# Instructions to follow:
Go through the material underneath and show every line where the string "trip" occurs.

# Given records:

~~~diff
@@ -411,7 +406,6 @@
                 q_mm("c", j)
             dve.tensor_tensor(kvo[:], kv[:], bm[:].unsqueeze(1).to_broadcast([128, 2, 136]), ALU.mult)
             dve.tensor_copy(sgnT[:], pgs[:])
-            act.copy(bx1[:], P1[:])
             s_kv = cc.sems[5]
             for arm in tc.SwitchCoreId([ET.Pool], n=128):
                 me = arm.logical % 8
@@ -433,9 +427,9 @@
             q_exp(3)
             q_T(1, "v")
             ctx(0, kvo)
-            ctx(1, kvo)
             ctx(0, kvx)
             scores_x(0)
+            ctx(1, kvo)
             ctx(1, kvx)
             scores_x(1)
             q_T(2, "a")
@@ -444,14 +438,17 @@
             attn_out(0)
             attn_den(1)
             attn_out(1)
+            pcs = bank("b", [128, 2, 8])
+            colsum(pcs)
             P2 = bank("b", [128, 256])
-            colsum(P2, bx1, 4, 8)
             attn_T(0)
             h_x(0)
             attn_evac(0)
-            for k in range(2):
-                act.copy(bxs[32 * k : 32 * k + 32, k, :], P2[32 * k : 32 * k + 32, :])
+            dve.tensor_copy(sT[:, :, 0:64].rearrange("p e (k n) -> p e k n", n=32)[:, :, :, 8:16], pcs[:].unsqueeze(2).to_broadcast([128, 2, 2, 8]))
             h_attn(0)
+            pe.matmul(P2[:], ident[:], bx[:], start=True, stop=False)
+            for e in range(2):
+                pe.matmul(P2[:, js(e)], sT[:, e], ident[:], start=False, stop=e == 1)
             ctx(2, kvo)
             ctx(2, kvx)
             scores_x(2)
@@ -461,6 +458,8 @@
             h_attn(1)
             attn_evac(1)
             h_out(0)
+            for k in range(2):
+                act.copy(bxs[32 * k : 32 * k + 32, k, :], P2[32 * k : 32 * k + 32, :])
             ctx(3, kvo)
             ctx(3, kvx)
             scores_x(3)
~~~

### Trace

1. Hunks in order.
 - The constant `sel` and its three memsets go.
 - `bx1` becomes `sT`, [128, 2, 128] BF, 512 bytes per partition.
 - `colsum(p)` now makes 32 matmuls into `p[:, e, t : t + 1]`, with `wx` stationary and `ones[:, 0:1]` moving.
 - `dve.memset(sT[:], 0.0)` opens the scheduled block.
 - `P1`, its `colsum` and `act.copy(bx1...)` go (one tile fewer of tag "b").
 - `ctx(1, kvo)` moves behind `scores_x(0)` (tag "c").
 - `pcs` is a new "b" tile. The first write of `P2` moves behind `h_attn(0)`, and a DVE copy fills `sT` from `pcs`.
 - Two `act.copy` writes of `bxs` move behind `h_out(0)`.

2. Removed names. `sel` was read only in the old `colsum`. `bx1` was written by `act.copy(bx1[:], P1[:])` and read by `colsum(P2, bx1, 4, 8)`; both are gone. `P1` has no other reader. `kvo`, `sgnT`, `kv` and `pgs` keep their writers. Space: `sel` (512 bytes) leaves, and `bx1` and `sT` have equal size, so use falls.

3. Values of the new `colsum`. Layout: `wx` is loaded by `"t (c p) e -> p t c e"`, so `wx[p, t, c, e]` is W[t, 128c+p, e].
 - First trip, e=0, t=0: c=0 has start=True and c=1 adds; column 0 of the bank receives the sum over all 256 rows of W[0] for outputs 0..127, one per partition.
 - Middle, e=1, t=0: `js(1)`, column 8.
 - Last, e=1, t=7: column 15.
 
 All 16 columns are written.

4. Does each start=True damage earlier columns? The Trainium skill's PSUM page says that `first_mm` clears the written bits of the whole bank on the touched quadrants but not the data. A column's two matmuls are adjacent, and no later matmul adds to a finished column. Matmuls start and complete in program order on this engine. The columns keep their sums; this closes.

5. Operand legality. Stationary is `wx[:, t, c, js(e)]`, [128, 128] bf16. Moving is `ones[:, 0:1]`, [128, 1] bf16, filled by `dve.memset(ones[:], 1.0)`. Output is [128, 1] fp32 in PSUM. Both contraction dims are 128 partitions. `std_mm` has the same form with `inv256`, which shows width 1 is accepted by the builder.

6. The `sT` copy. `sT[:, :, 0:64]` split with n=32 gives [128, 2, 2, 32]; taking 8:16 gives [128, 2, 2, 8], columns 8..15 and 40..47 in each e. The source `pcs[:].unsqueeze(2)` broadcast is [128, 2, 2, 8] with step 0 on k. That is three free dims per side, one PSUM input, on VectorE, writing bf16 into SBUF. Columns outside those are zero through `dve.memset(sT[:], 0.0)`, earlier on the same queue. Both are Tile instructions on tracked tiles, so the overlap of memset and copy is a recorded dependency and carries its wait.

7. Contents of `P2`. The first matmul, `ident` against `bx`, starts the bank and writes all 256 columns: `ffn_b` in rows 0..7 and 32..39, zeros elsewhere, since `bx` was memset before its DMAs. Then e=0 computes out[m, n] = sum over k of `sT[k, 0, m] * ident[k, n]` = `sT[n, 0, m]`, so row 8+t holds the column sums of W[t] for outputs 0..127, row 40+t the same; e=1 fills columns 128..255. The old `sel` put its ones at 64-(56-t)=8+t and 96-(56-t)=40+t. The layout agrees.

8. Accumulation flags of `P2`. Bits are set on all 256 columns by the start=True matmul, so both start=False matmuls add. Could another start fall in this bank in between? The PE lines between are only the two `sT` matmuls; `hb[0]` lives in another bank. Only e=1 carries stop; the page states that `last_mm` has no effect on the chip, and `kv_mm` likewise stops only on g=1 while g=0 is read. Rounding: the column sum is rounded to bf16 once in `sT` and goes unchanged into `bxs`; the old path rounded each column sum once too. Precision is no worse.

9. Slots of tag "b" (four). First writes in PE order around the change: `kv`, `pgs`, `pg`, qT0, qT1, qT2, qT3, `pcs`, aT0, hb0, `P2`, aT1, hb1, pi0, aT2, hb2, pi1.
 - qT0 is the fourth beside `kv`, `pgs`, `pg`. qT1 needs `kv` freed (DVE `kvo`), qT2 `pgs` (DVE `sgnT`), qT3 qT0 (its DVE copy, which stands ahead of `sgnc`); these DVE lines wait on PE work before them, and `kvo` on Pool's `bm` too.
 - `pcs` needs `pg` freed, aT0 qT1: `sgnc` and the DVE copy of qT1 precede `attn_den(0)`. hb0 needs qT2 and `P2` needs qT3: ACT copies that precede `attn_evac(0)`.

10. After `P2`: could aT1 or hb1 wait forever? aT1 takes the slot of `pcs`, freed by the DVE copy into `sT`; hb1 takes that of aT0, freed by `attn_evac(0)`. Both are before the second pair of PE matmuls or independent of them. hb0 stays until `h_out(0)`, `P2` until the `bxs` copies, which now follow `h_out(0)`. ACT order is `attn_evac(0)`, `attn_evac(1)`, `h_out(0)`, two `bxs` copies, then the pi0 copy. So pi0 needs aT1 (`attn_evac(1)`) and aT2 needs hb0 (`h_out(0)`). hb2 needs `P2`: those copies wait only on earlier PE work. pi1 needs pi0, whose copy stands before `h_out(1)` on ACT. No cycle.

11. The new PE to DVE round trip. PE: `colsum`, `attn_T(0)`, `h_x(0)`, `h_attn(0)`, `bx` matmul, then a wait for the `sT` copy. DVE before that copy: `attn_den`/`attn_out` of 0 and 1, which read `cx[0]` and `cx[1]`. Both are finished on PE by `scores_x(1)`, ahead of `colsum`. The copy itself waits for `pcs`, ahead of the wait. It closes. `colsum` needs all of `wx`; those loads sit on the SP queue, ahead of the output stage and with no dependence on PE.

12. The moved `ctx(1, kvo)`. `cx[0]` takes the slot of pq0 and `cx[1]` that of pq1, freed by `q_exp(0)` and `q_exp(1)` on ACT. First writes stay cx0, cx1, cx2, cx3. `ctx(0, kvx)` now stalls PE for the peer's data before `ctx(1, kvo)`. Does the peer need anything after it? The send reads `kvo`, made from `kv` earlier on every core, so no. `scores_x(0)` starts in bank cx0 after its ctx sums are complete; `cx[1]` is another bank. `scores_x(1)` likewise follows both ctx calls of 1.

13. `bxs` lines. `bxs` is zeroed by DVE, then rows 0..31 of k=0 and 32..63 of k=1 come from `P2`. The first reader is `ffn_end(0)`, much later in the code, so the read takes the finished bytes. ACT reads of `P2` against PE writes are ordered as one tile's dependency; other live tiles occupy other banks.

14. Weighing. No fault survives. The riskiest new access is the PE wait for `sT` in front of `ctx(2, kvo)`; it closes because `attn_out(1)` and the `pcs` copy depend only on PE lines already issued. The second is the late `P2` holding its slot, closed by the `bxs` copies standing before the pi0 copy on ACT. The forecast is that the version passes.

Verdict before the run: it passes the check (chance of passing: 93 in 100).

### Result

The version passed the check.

# Finished task:
 - First trip, e=0, t=0: c=0 has start=True and c=1 adds; column 0 of the bank receives the sum over all 256 rows of W[0] for outputs 0..127, one per partition.
11. The new PE to DVE round trip. PE: `colsum`, `attn_T(0)`, `h_x(0)`, `h_attn(0)`, `bx` matmul, then a wait for the `sT` copy. DVE before that copy: `attn_den`/`attn_out` of 0 and 1, which read `cx[0]` and `cx[1]`. Both are finished on PE by `scores_x(1)`, ahead of `colsum`. The copy itself waits for `pcs`, ahead of the wait. It closes. `colsum` needs all of `wx`; those loads sit on the SP queue, ahead of the output stage and with no dependence on PE.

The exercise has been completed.